**Goal of the exercise**
Could you find each line of the data below that contains the word "back" and copy those lines?

**Input**
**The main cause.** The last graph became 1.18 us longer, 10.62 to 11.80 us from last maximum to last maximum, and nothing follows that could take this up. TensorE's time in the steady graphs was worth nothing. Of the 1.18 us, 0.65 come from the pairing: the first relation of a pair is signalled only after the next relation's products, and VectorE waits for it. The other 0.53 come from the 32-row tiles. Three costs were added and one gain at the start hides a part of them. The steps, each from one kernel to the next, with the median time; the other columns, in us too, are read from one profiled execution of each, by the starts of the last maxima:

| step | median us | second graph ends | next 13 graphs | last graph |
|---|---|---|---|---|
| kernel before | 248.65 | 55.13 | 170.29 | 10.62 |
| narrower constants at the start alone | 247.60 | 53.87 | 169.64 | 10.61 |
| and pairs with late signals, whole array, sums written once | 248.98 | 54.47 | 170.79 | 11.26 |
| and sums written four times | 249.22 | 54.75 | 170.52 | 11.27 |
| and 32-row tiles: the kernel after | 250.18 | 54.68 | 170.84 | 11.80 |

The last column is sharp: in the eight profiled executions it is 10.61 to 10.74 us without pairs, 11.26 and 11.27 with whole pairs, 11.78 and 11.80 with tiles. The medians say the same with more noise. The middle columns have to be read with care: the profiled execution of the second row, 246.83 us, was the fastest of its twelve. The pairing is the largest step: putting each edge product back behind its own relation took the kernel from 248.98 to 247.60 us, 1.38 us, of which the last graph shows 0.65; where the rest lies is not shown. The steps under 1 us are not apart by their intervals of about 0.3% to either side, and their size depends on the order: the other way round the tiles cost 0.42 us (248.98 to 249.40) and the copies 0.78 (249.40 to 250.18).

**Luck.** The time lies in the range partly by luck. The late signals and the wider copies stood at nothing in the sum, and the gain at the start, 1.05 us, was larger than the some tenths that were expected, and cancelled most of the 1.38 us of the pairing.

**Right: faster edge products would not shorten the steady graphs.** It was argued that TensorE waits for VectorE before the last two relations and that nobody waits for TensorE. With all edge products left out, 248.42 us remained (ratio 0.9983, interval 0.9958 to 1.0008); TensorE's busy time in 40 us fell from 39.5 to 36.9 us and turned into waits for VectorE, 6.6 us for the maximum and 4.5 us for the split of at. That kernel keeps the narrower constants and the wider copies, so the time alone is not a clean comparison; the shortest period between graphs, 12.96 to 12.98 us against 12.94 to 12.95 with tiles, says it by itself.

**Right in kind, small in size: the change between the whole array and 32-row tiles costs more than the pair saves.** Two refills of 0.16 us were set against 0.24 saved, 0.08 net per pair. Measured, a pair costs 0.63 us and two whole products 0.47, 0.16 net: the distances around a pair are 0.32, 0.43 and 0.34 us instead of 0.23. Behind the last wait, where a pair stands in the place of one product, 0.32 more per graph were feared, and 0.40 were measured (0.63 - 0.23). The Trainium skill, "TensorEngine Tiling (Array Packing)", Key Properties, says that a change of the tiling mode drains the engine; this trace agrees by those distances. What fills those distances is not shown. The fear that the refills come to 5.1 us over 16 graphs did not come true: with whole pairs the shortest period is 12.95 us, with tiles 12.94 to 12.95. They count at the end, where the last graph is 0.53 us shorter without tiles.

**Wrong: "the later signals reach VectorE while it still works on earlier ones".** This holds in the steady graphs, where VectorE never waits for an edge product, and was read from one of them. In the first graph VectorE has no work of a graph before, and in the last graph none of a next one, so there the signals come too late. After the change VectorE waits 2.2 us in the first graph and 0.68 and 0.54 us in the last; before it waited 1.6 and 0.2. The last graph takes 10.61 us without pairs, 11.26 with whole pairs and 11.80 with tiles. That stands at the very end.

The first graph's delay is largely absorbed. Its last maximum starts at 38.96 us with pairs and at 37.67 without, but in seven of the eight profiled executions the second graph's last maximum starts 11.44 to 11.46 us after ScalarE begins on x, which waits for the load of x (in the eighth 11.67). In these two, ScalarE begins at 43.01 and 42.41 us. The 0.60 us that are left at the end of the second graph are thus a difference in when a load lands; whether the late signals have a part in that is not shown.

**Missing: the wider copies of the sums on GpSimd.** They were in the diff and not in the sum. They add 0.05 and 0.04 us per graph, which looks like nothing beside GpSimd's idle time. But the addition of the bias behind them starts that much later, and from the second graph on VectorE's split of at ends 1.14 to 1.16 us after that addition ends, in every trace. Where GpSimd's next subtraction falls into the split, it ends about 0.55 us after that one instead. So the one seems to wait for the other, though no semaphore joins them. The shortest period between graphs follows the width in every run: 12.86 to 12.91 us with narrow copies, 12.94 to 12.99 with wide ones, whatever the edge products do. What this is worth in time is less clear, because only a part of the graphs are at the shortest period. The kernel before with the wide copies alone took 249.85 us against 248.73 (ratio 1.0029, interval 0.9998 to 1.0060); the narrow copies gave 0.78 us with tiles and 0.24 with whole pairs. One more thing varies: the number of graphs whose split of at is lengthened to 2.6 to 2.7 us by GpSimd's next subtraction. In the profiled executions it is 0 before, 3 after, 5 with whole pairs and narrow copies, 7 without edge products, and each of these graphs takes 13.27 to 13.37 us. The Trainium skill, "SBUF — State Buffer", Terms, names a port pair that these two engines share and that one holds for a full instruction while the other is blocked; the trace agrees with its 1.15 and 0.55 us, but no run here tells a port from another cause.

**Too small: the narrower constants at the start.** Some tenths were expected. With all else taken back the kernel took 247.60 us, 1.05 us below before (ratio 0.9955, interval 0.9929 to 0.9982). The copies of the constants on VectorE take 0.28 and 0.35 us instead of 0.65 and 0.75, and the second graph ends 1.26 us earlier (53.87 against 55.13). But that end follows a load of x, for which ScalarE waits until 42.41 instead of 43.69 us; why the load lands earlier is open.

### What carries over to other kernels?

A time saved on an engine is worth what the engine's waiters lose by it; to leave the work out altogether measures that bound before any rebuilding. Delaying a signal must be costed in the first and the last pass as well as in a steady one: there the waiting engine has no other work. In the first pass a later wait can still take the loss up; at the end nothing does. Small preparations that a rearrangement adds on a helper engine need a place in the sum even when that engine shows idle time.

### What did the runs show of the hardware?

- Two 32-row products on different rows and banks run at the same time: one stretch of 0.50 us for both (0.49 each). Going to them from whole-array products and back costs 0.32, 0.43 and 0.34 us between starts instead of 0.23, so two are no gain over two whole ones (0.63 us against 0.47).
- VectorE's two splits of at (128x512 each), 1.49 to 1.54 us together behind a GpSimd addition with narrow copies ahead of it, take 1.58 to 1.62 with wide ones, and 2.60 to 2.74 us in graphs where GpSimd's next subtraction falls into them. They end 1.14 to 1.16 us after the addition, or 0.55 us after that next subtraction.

**Result of the task**
The last column is sharp: in the eight profiled executions it is 10.61 to 10.74 us without pairs, 11.26 and 11.27 with whole pairs, 11.78 and 11.80 with tiles. The medians say the same with more noise. The middle columns have to be read with care: the profiled execution of the second row, 246.83 us, was the fastest of its twelve. The pairing is the largest step: putting each edge product back behind its own relation took the kernel from 248.98 to 247.60 us, 1.38 us, of which the last graph shows 0.65; where the rest lies is not shown. The steps under 1 us are not apart by their intervals of about 0.3% to either side, and their size depends on the order: the other way round the tiles cost 0.42 us (248.98 to 249.40) and the copies 0.78 (249.40 to 250.18).
**Too small: the narrower constants at the start.** Some tenths were expected. With all else taken back the kernel took 247.60 us, 1.05 us below before (ratio 0.9955, interval 0.9929 to 0.9982). The copies of the constants on VectorE take 0.28 and 0.35 us instead of 0.65 and 0.75, and the second graph ends 1.26 us earlier (53.87 against 55.13). But that end follows a load of x, for which ScalarE waits until 42.41 instead of 43.69 us; why the load lands earlier is open.
- Two 32-row products on different rows and banks run at the same time: one stretch of 0.50 us for both (0.49 each). Going to them from whole-array products and back costs 0.32, 0.43 and 0.34 us between starts instead of 0.23, so two are no gain over two whole ones (0.63 us against 0.47).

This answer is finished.